- _Recorded data_

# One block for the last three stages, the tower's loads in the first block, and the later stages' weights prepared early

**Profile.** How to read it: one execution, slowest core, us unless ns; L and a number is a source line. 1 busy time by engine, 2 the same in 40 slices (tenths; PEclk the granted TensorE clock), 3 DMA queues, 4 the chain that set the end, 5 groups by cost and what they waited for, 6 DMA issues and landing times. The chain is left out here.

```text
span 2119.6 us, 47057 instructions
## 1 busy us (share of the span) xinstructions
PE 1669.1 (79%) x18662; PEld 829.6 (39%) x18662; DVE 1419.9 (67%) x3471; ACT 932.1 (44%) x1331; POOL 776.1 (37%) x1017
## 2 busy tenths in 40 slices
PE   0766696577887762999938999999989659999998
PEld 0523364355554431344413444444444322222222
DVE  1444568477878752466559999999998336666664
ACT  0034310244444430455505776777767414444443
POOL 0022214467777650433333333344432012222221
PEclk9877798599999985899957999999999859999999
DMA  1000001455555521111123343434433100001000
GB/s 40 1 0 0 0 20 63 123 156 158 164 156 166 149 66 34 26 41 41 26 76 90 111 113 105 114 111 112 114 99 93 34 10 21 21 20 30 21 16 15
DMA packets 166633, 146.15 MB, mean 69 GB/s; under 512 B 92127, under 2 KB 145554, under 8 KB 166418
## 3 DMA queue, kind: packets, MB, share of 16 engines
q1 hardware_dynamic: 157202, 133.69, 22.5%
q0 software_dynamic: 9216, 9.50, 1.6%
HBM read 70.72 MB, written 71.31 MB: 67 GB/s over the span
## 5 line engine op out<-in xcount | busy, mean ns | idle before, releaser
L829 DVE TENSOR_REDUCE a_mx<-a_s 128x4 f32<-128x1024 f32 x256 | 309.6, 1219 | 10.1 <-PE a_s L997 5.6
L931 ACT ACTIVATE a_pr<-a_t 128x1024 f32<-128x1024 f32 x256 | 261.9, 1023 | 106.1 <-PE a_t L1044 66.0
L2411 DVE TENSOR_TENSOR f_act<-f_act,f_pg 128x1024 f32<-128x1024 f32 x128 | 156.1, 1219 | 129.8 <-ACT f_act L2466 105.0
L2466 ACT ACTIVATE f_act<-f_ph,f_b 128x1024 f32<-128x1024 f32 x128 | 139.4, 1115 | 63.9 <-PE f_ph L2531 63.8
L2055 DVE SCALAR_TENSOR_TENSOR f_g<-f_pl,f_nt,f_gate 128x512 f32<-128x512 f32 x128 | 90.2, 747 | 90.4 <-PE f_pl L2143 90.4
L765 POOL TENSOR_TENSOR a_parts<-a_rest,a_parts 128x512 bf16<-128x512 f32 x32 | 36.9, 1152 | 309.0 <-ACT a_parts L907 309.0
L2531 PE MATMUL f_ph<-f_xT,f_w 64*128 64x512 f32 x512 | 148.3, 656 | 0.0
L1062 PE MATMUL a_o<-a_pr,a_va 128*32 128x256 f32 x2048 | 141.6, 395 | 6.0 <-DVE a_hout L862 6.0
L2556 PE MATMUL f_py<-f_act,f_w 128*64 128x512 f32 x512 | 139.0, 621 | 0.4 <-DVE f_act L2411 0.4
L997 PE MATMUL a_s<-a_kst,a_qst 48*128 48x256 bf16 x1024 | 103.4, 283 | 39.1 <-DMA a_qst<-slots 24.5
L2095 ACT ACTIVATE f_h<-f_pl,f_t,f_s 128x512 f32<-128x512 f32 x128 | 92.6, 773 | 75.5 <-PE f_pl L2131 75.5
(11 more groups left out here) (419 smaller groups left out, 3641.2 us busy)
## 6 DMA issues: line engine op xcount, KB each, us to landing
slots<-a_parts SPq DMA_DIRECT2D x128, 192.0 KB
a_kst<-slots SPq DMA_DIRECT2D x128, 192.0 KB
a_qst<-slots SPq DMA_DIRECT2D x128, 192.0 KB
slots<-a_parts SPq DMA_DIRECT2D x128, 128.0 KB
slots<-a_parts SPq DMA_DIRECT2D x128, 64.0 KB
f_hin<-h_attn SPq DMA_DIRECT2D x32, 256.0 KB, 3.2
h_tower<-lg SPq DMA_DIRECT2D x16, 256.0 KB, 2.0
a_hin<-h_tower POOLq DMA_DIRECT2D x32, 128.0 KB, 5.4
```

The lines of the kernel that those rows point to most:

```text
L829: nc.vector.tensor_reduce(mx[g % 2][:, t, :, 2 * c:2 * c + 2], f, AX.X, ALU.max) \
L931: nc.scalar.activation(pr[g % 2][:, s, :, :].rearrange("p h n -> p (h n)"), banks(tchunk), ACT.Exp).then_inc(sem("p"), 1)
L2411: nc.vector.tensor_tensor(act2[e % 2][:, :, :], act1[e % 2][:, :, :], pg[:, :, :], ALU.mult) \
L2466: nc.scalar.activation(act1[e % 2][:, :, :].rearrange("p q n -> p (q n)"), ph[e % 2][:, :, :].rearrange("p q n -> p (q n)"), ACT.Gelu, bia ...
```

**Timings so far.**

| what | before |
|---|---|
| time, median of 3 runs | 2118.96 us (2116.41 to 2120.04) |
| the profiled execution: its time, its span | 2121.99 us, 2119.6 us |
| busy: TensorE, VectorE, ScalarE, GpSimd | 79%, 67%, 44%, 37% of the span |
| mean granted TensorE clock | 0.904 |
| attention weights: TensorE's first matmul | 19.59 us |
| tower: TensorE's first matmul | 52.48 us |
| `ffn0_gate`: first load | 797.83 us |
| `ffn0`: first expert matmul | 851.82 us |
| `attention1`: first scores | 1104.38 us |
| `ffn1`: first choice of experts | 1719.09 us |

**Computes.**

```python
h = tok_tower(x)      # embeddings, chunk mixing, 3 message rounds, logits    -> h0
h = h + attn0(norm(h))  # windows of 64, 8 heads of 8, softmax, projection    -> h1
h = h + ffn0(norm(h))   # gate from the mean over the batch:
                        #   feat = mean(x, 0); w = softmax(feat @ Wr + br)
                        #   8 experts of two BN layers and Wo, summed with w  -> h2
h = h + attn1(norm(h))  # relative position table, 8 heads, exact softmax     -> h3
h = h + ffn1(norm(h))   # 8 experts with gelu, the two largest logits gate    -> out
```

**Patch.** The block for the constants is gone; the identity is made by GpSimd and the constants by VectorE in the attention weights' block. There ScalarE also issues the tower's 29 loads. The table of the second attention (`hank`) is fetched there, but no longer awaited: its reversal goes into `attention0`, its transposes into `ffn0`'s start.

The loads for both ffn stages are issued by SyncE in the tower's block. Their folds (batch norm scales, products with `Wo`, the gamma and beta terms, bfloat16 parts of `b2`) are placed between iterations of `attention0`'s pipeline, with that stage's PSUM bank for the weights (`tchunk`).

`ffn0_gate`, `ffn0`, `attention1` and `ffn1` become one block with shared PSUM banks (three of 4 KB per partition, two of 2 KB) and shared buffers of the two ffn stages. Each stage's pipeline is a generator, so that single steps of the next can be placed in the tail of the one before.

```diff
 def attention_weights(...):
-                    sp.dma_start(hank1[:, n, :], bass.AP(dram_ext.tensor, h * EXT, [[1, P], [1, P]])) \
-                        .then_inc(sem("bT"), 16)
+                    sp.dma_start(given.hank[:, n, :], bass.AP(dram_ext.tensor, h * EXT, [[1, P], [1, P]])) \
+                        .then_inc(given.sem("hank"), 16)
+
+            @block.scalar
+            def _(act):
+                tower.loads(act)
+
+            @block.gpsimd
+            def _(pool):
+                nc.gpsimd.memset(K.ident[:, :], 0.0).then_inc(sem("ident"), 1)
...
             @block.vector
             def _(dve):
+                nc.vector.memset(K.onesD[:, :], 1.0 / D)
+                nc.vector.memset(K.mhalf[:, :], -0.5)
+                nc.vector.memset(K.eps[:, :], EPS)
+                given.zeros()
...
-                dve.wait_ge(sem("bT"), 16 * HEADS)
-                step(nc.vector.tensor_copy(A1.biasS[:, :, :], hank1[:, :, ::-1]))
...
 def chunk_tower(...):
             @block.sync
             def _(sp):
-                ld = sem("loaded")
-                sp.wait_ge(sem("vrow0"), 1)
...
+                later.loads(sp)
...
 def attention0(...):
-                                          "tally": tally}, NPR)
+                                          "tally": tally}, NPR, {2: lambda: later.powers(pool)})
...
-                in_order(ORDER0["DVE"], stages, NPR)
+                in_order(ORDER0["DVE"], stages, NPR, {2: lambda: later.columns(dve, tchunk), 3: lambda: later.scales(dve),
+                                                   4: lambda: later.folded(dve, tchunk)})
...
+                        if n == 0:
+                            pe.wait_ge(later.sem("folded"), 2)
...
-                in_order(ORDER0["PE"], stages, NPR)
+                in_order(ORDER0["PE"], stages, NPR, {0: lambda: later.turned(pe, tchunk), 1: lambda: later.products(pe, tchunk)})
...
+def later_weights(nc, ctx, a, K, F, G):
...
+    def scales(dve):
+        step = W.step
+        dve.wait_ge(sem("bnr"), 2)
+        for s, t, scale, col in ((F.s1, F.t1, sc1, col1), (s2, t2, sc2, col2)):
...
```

- _Work to complete_
Nothing but a number, please: how many lines of the listing hold the word "busy"?

- _Task answer_
6